A year after Dobbs, a Gallup poll found the issue had lost none of its potency.

A year after U.S. voters attached record-high importance to abortion as an election issue, a new Gallup poll finds it retaining its potency, particularly for the pro-choice side of the debate.

Currently, 28% of registered voters say they will only vote for candidates for major offices who share their position on abortion, one percentage point higher than the previous high of 27% recorded in 2022 and 2019.

A record-low 14% now say abortion is not a major issue in their vote. While similar to last year’s 16%, it is down nine points from the prior low of 23% recorded in 2007.

Results from referenda where voters are faced with a single issue are one thing, but what about the strength of the issue when it is only one element of a candidate’s agenda? Gallup polled that question, too.

Currently, 33% of registered voters who identify as pro-choice versus 23% of pro-life voters say they will only vote for a candidate who agrees with them on abortion. This advantage for the pro-choice side is new since last year.

What accounts for the continued salience of this issue?

For one thing, it’s easy to understand. Republicans and Democrats can argue about the causes and/or levels of inflation, they can debate the effects of “woke-ness,” or the size of the national debt. But debate over who should decide whether a given woman gives birth is straightforward–and it potentially affects every family.

The position of a candidate for public office on the issue is also a recognizable marker for that candidate’s positions on the use or misuse of government power generally.

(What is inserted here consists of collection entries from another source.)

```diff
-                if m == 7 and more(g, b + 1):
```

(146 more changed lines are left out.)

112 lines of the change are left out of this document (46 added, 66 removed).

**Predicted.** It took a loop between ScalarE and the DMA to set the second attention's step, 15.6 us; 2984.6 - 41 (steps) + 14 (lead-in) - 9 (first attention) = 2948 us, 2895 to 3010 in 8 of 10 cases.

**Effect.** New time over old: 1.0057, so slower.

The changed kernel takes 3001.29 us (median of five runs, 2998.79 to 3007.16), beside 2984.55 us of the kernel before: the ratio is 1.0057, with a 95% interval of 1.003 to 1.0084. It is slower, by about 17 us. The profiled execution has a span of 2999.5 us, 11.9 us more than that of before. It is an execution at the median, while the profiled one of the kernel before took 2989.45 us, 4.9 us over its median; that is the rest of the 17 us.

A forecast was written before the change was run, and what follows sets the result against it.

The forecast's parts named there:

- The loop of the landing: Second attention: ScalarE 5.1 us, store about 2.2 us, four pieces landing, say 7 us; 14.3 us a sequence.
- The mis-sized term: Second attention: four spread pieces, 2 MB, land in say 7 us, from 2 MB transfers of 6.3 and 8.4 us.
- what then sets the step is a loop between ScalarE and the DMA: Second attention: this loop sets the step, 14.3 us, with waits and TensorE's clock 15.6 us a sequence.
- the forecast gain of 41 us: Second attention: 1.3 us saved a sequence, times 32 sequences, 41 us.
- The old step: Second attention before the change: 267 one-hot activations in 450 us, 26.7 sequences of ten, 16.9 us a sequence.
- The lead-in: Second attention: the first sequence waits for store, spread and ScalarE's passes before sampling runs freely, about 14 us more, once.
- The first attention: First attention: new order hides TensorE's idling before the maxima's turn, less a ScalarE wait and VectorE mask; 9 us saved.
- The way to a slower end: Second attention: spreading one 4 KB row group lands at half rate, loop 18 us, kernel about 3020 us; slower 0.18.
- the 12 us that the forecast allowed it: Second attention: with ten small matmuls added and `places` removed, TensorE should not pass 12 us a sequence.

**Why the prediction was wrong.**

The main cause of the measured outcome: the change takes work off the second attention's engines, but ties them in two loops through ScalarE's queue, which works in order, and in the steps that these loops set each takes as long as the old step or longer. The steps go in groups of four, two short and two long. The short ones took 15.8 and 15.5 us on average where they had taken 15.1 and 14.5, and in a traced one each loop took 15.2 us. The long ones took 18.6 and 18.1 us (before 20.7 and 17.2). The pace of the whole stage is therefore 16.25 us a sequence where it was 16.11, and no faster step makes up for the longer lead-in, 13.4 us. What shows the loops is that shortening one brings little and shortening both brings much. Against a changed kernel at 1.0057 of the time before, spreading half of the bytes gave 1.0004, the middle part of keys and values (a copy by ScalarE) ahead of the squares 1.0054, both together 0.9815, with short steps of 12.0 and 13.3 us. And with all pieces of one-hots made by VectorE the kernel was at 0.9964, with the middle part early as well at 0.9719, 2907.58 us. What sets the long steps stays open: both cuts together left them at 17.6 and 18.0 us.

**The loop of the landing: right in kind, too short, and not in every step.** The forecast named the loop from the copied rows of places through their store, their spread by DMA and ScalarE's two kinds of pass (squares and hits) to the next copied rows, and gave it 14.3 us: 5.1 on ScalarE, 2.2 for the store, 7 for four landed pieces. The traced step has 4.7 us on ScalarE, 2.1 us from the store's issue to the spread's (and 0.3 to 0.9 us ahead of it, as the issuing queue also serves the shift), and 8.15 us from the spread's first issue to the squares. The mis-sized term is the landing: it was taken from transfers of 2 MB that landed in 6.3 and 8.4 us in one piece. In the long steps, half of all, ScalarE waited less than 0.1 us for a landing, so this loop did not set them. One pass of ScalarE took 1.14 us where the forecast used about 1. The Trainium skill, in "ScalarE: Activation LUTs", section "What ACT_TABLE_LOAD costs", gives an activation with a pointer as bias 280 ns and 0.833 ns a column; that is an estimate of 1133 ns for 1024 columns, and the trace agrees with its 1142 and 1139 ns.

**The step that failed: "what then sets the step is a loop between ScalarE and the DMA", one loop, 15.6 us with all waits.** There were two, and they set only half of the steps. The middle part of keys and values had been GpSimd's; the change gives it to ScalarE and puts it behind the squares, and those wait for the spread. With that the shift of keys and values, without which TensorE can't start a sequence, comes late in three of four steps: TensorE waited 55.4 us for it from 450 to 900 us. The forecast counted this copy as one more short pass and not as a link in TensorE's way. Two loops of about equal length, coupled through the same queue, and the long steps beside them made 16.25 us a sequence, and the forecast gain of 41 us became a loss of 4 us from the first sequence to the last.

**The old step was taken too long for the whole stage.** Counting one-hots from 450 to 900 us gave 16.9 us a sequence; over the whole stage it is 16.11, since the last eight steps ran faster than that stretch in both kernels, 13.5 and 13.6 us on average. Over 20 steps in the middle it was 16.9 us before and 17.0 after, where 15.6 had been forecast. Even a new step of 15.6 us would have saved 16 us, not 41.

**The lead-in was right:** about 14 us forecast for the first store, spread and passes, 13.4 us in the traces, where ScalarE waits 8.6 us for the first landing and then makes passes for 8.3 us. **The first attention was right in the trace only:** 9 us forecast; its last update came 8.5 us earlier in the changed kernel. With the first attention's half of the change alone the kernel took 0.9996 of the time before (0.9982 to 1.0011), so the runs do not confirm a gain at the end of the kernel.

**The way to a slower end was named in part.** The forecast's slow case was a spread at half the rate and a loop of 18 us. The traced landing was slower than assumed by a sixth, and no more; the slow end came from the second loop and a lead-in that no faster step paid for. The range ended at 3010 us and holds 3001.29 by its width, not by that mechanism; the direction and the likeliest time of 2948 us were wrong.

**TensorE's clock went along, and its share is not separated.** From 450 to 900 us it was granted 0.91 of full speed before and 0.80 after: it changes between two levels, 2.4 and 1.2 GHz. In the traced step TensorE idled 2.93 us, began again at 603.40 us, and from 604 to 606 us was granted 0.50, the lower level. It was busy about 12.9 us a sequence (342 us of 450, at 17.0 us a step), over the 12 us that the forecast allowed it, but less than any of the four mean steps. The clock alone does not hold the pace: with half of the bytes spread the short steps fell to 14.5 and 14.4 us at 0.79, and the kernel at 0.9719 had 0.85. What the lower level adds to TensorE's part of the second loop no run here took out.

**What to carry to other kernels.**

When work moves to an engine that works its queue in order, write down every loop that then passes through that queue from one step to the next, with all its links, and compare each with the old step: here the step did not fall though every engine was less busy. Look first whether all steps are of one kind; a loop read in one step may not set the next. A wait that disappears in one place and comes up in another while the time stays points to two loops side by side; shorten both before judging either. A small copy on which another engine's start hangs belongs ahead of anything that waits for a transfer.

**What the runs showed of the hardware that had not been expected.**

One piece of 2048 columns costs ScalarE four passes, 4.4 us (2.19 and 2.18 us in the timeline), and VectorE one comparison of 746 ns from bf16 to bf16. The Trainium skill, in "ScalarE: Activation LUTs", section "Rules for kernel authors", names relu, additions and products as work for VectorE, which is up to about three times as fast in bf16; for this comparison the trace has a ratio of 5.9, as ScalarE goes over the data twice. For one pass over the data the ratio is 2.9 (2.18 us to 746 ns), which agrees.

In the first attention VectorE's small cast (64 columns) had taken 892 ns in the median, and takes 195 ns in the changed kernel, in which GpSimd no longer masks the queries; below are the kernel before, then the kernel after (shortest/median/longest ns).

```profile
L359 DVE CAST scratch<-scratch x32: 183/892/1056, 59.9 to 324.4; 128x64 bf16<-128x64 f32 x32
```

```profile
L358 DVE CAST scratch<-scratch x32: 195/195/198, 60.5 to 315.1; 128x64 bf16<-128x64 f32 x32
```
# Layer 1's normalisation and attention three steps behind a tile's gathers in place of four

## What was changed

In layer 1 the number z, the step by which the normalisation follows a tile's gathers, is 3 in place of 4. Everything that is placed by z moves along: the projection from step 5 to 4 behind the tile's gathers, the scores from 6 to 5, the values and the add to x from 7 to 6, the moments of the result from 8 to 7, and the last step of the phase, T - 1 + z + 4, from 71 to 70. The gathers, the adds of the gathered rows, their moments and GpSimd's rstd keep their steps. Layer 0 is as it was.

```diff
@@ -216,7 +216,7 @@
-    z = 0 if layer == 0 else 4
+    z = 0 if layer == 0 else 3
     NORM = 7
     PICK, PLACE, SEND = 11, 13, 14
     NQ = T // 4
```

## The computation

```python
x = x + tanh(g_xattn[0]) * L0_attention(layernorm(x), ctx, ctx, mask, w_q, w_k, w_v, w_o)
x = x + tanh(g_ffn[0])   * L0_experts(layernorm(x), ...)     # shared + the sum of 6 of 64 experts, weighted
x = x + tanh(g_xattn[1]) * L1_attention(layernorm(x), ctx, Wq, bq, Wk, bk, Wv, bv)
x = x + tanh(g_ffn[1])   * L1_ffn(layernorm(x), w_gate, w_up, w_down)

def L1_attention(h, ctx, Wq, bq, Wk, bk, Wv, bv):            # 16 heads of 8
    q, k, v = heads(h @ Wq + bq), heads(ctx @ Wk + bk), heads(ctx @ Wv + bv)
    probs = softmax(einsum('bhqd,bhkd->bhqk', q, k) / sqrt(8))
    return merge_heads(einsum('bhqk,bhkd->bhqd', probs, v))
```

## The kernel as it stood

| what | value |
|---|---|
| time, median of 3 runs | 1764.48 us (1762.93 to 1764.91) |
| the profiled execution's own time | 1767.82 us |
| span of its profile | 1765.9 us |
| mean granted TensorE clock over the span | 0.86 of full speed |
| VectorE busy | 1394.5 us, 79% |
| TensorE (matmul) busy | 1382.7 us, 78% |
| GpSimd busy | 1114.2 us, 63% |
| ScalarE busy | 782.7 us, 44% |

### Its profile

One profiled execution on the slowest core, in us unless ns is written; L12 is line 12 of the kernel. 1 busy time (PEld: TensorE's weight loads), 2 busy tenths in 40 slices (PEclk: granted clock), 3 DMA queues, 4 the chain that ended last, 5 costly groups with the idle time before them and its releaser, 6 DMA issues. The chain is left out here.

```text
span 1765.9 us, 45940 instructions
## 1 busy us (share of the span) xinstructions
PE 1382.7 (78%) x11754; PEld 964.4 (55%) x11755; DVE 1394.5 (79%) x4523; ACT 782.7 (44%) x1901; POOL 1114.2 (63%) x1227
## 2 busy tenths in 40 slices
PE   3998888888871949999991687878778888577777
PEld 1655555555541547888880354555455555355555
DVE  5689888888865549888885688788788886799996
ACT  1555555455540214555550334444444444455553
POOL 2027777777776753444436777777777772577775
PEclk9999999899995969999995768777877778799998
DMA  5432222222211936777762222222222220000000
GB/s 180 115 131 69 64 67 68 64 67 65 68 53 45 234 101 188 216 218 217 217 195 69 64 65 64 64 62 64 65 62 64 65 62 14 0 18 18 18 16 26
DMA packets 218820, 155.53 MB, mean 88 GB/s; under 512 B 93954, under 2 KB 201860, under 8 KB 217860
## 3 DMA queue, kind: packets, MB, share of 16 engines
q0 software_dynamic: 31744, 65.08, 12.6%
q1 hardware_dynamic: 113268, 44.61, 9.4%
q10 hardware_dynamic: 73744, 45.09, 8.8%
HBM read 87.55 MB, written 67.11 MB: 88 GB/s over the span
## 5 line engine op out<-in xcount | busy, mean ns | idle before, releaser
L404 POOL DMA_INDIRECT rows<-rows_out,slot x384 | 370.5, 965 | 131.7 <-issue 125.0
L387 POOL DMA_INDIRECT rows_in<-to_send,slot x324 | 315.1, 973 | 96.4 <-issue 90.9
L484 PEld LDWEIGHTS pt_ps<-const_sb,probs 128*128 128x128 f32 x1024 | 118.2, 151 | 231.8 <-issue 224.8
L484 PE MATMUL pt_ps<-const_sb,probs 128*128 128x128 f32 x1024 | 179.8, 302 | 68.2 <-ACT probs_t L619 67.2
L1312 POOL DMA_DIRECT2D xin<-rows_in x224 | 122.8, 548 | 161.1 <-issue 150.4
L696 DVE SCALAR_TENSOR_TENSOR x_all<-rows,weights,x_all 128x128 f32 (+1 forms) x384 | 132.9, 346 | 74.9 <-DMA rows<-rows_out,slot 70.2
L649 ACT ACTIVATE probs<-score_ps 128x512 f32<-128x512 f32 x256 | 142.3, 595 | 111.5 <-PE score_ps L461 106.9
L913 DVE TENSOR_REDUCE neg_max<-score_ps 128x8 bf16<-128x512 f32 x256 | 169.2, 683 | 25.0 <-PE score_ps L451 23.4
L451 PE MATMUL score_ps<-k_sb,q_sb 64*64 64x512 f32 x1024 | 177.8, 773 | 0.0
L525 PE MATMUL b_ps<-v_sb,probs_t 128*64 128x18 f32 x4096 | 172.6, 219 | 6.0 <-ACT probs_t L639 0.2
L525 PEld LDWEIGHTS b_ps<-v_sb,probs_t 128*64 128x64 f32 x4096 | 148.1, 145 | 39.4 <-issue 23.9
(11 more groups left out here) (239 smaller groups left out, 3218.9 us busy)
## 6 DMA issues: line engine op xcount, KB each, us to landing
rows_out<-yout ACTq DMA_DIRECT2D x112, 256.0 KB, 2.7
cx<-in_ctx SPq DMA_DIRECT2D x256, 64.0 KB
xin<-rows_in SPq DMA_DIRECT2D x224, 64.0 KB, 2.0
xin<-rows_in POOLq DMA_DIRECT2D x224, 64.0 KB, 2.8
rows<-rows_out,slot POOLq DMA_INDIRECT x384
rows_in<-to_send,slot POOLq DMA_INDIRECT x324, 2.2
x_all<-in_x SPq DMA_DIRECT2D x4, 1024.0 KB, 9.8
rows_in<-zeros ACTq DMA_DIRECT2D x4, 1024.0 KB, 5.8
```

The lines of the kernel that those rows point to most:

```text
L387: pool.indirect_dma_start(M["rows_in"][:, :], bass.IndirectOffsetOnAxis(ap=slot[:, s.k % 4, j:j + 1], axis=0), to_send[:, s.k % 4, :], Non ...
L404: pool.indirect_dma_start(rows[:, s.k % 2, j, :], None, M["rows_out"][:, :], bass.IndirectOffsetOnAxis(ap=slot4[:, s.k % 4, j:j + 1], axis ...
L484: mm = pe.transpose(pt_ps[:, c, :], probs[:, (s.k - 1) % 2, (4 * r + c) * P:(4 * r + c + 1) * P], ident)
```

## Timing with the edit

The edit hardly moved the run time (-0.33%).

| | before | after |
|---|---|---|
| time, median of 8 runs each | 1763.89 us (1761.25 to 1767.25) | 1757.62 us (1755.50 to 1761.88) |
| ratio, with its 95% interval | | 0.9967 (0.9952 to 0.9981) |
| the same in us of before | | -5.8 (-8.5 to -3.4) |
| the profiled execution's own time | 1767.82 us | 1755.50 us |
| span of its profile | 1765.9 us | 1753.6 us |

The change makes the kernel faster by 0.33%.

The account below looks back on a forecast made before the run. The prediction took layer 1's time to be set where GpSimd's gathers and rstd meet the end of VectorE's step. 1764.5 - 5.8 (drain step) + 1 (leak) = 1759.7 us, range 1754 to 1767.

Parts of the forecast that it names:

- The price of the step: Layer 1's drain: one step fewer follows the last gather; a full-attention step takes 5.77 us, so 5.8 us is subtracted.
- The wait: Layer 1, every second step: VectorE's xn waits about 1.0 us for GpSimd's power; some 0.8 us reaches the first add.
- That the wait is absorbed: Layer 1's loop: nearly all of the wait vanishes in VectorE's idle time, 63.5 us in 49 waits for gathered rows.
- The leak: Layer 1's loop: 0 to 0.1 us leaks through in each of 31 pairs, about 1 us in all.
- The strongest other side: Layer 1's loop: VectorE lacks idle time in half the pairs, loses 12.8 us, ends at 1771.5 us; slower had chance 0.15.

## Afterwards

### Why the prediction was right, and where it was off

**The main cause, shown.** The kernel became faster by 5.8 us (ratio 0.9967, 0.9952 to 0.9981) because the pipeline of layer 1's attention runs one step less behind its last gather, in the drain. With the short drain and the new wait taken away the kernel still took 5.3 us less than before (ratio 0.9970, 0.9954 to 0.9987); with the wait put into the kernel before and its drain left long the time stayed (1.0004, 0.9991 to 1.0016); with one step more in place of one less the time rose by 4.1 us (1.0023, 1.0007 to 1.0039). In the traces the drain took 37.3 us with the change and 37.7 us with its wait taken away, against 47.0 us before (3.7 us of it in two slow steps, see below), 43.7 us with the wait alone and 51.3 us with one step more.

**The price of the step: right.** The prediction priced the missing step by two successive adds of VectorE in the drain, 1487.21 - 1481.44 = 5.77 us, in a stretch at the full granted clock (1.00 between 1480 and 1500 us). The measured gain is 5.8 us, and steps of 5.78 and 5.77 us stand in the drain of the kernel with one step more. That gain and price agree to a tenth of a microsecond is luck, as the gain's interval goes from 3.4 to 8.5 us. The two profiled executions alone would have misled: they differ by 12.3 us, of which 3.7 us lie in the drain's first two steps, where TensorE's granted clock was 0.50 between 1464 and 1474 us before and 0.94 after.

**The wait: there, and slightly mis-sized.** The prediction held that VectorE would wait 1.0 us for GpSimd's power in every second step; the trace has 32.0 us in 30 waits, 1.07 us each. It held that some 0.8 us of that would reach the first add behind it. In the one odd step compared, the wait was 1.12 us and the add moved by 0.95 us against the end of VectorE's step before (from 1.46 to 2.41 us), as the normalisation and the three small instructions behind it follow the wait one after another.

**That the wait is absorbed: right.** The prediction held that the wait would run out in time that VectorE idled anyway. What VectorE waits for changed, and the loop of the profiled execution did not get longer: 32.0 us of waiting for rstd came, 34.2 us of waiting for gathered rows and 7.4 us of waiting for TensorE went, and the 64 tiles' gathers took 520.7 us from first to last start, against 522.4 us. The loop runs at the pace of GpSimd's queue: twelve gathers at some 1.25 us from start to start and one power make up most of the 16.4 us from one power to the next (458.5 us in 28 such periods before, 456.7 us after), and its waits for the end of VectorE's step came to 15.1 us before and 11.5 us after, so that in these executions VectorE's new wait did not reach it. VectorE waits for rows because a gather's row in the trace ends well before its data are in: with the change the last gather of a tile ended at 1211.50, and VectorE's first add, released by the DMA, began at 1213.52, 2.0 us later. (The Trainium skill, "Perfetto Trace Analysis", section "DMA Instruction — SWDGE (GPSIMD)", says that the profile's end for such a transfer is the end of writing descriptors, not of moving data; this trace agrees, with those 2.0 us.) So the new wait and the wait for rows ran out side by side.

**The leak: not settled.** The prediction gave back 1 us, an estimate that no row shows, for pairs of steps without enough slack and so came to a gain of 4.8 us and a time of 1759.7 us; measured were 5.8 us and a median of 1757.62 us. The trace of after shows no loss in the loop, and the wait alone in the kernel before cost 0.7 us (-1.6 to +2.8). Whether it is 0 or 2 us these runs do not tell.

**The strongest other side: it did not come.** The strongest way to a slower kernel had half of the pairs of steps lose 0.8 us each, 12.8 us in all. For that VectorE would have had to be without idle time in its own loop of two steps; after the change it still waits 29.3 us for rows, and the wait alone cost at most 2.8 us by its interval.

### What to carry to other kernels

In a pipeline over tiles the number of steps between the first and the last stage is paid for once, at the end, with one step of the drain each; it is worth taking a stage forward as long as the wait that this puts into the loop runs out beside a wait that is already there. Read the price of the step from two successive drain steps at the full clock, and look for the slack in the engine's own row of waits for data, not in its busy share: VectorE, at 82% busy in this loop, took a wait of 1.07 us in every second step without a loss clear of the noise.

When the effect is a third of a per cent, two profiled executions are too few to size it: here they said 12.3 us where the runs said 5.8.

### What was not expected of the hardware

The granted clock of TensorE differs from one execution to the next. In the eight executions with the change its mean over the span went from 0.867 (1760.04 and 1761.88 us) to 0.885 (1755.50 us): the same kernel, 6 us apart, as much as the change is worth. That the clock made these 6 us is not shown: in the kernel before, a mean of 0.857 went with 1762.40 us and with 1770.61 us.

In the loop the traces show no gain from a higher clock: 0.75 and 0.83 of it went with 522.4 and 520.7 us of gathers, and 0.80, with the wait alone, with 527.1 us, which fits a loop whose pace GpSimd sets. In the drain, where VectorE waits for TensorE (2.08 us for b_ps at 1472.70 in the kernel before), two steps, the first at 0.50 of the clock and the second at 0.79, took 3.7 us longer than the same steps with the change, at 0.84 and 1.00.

Back when I was a Republican, the GOP argued for the importance of limiting government interventions to those areas of our common lives that clearly required government action. That position was consistent with the libertarian premise that underlies America’s Bill of Rights: the principle that individuals should be free to make their own life choices, unless and until those choices harm others, and so long as they are willing to accord an equal right to others.

Today’s GOP has utterly abandoned that commitment to individual liberty–it has morphed into a party intent upon using the power of government to impose its views on everyone else. (Actually, if the current ideological battle weren’t so serious, the hypocrisies and inconsistencies would be funny. As a current Facebook meme puts it, today’s Republicans believe a ten-year-old is old enough to give birth, but not old enough to choose a library book.)

As Morton and I wrote in our recent book, the assault on reproductive choice–the belief that government has the right to force women to give birth–is only one element of an overall illiberal, statist and dangerous philosophy. The fundamental right of persons to determine for themselves the course of their own lives and the well-being of their families is the central issue of our time–and it isn’t an issue that affects only women. (According to several reports, even the audience at Republicans’ recent debate failed to show enthusiasm when candidates all supported a federal ban on abortions.)

In the wake of Dobbs, Erwin Chemerinsky wrote:

The central question in the abortion debate is who should decide. Roe v. Wade held that it is for each woman to decide for herself whether to terminate a pregnancy. Dobbs v. Jackson Women’s Health Organization says it is for the legislatures and the political process. The only thing that is certain is that the implications—for women’s lives and for our society—will be enormous and for a long time to come.

We’ve noticed.

Voters may be unaware of the more technical–and worrisome–medical and legal implications of the Dobbs decision, but they clearly understand the difference between candidates who are willing to use the authority of government to impose their own beliefs on those who differ and those who are not. That clarity is the reason the abortion issue has been so powerful a motivator.

Analyses conducted after the midterms and subsequent special elections determined that abortion had been a major driver of turnout in what had historically been low-turnout contests. Whether those increases in turnout will hold in a Presidential election is the question.

The answer will constrain or enhance government power over individuals in areas well beyond reproductive choice.